According to our results, more patients treated in primary care are at high risk for mortality because of higher-than-normal eGFR, rather than lower-than-normal eGFR. The prevalence of CKD defined as eGFR <60 ml/min/1.73 m2 was 3% but was not associated with elevated risk for all-cause mortality or cardiovascular morbidity. It is noteworthy that none of the study participants had eGFR <30 ml/min at baseline. Six percent of the participants had eGFR ≥105 ml/min thus belonging to the eGFR category with the highest risk for AF, PAD, and mortality. The screening method used took in account the conventional risk factors for CVD and type 2 diabetes, and excluded individuals with manifested CVD, diabetes, or renal disease. Clearly, studies are needed to quantify benefits and harms of screening, to evaluate screening measures (e.g., eGFR equations, cystatin C, albuminuria) and target groups (e.g., older age, obesity, CVD).

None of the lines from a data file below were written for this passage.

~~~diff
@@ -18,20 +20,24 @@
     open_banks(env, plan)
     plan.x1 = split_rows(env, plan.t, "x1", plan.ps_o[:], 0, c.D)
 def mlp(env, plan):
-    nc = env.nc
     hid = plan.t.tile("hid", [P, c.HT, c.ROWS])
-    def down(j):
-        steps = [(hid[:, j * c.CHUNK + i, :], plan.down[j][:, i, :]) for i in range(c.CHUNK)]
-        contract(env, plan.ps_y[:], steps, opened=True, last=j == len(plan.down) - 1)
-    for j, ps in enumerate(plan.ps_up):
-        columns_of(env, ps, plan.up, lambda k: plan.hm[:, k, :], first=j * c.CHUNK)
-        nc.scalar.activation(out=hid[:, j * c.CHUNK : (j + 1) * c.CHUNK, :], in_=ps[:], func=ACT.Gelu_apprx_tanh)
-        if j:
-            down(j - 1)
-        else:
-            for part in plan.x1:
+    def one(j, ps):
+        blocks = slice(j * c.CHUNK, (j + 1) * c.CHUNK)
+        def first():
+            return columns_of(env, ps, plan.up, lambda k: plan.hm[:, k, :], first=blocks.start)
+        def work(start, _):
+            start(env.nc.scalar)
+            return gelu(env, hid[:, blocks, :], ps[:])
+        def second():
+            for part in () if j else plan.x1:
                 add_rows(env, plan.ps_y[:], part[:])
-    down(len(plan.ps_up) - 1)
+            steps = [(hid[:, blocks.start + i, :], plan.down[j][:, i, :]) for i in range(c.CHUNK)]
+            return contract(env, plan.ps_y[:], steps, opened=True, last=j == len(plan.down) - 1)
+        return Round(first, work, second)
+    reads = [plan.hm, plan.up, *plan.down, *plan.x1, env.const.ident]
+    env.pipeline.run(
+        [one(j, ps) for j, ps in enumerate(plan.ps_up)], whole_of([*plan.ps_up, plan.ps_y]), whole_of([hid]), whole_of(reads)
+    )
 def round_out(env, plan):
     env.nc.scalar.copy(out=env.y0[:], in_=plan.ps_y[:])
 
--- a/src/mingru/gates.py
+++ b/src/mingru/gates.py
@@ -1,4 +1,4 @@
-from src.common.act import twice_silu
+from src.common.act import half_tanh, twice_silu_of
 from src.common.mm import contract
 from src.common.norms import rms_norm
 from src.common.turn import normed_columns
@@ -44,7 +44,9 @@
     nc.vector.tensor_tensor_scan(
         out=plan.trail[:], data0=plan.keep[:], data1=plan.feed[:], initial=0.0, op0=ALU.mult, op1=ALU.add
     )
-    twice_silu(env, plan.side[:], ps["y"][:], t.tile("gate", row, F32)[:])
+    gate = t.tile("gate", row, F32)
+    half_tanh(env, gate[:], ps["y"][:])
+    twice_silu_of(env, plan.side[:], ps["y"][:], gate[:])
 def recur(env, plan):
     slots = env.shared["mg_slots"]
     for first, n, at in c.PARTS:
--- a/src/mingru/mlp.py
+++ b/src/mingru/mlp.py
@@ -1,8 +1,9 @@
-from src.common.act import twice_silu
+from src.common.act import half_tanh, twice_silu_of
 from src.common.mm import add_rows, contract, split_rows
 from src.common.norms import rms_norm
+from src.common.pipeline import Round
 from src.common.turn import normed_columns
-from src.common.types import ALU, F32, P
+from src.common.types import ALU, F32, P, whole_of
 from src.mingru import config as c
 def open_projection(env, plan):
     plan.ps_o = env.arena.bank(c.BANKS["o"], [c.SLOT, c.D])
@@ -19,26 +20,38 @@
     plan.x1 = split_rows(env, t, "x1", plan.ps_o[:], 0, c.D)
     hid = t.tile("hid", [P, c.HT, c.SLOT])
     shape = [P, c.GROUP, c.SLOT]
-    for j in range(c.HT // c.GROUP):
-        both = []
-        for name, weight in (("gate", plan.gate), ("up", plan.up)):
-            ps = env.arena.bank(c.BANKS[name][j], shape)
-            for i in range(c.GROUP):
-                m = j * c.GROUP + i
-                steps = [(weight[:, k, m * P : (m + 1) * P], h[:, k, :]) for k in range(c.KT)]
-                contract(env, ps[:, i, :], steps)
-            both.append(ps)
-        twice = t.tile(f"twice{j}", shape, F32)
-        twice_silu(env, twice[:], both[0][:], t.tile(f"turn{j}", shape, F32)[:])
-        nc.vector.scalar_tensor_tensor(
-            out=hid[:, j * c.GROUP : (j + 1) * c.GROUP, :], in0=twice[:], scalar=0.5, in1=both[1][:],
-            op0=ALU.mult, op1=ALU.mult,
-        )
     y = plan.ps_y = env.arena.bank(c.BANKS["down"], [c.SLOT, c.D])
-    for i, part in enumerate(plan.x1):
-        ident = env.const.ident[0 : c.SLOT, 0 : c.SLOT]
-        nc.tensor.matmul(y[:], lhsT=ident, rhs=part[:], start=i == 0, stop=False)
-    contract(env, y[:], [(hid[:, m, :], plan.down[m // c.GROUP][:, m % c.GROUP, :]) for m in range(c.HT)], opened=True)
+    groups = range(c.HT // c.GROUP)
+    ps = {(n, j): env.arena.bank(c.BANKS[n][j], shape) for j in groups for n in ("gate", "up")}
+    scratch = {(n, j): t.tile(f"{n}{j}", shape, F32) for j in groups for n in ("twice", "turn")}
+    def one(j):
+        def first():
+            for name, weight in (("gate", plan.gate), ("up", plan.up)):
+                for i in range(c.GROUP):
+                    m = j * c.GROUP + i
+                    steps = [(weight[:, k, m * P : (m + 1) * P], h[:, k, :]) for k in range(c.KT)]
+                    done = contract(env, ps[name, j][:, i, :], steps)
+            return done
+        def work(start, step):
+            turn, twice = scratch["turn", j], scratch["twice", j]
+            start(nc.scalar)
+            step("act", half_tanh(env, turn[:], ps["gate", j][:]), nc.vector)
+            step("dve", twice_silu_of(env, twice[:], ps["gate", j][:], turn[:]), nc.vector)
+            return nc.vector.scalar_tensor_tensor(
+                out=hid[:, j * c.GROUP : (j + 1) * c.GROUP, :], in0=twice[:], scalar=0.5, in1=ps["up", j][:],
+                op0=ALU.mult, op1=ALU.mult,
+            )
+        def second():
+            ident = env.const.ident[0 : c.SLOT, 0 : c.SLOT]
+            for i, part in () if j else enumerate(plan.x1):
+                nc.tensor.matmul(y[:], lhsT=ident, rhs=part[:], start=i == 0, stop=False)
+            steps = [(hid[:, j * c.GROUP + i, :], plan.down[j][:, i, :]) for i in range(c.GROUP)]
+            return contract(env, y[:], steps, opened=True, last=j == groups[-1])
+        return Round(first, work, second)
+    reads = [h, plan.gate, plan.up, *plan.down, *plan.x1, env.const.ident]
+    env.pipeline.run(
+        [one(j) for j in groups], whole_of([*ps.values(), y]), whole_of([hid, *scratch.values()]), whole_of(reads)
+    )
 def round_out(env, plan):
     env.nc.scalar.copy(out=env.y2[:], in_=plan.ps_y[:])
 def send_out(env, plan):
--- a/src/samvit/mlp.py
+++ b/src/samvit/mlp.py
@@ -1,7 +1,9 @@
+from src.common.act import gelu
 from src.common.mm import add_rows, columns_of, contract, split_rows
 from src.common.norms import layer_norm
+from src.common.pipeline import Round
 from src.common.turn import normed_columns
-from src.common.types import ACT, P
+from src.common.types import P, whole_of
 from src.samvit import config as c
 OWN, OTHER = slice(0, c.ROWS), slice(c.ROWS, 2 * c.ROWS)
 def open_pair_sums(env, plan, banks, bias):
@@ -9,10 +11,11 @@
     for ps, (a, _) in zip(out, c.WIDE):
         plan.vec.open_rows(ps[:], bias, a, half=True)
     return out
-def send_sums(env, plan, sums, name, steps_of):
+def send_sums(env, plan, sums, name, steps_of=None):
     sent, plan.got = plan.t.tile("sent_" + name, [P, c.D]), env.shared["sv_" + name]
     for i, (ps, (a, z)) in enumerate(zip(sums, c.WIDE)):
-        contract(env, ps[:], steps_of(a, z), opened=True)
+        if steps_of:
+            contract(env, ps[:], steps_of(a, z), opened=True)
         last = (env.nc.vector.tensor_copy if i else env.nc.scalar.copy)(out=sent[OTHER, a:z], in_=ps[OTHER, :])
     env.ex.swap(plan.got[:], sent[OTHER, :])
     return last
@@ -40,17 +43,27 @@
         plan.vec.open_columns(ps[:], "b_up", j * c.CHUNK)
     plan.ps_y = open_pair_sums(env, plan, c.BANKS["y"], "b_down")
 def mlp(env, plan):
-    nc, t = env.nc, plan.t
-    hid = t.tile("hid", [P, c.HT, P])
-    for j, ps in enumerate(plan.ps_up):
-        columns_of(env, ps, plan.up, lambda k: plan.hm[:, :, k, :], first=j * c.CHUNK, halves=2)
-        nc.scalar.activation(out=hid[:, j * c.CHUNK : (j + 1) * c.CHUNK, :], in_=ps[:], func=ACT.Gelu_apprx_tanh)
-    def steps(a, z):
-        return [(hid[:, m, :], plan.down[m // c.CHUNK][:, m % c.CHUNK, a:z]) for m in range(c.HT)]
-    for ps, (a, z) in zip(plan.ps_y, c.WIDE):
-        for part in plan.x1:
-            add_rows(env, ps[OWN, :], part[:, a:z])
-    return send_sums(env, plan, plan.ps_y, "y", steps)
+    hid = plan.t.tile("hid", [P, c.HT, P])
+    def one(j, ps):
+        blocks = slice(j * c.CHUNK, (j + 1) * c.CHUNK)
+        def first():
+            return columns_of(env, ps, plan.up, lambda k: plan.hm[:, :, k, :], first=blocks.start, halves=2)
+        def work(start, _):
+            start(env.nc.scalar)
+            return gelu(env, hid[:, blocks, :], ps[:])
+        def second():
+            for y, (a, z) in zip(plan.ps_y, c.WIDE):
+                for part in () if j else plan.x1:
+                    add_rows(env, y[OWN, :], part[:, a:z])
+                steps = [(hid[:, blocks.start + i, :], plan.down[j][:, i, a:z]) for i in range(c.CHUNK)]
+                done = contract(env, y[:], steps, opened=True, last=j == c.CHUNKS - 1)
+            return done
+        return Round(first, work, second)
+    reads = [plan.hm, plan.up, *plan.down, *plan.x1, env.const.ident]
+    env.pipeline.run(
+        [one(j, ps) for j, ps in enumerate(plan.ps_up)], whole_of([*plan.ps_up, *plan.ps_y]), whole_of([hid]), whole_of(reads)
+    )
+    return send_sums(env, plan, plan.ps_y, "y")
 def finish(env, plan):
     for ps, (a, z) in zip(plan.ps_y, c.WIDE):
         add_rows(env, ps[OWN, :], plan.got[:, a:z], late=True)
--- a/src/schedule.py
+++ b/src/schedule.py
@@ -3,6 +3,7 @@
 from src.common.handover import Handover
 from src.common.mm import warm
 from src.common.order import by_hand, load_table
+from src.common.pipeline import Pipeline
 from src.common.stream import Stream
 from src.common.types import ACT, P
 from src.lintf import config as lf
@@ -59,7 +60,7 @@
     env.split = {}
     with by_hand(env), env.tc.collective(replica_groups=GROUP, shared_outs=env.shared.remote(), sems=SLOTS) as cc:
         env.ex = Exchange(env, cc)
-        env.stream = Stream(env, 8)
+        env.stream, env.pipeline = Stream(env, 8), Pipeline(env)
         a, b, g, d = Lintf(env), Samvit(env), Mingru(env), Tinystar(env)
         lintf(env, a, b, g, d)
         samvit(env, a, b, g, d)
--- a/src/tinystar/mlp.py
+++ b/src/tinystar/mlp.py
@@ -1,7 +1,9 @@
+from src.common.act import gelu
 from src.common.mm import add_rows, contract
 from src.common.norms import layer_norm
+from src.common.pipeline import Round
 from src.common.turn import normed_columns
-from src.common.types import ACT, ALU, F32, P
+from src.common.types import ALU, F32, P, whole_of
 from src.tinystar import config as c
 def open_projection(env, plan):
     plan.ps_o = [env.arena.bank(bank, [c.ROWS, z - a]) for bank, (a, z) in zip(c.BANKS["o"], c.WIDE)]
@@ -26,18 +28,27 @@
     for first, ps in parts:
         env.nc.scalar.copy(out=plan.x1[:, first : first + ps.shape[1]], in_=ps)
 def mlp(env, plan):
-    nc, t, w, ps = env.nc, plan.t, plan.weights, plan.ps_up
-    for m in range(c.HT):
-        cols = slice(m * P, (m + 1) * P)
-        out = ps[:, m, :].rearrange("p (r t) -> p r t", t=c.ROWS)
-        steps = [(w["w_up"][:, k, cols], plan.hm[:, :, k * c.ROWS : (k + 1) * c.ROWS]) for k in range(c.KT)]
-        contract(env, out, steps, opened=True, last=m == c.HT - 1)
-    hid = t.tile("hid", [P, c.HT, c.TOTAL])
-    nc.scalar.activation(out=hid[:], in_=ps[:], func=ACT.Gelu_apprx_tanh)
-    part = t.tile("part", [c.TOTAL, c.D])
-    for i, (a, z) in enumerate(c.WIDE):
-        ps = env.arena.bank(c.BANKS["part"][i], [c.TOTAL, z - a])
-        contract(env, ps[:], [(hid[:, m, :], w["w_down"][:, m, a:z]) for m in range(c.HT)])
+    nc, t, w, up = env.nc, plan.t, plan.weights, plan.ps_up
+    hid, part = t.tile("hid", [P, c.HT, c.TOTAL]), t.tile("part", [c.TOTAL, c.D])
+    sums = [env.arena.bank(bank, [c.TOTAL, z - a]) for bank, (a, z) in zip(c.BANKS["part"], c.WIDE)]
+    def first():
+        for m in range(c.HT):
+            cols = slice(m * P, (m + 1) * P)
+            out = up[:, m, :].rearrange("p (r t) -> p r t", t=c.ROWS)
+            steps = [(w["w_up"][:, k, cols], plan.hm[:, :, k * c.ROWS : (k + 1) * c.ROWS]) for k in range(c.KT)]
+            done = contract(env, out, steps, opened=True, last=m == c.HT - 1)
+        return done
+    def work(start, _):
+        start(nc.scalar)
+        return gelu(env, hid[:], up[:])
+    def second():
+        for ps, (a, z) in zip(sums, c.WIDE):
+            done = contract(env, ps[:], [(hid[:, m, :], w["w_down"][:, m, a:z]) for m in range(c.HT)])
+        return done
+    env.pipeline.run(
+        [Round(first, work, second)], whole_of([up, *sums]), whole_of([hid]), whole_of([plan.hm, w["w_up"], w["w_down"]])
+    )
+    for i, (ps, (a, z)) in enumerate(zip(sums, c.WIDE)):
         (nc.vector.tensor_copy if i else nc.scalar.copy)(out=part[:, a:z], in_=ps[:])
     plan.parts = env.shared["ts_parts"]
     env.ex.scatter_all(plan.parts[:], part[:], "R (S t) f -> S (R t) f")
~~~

There are limitations in our study. Despite a long follow-up period, the number of deaths was quite low both in the eGFR category of <60 ml/min and ≥105 ml/min at baseline. This may lower the power of the study. Moreover, the increased risk of incident PAD and AF among subjects with eGFR ≥105 ml/min needs to be confirmed in larger study populations. We did not measure urinary albumin excretion or hematuria, and GFR was estimated only on one occasion at baseline. However, the risk associations of eGFR and albuminuria categories appear to be largely independent of one another.5 Our study population is a representative sample of 45–70-year-old patients typically treated in primary care, but all of them are of Caucasian origin and our results may not be generalized to other age groups or ethnic groups. Nor can the results be generalized to subjects without CVD risk factors. The baseline clinical measurements were made by trained medical staff, and data on mortality were obtained from a national register with high validity.32 Currently, there is no consensus whether renal hyperfiltration should be defined as a cut-off value of eGFR or as a value of eGFR over the 95th percentile. However, dichotomization of the continuous variables makes clinical decisions easier. In a recent study with a 35-year follow-up conducted among Finnish male subjects, the eGFR value of 97 ml/min/1.73 m2 served as an optimal cut-off for renal hyperfiltration corresponding to the hazard of all-cause mortality with the highest accuracy.33

CONCLUSIONS

Renal hyperfiltration defined as eGFR ≥105 ml/min/1.73 m2 is a frequent and important finding in patients commonly treated in primary care. Renal hyperfiltration is associated with increased risk of all-cause mortality, PAD, and AF. These patients should be followed closely for timely interventions.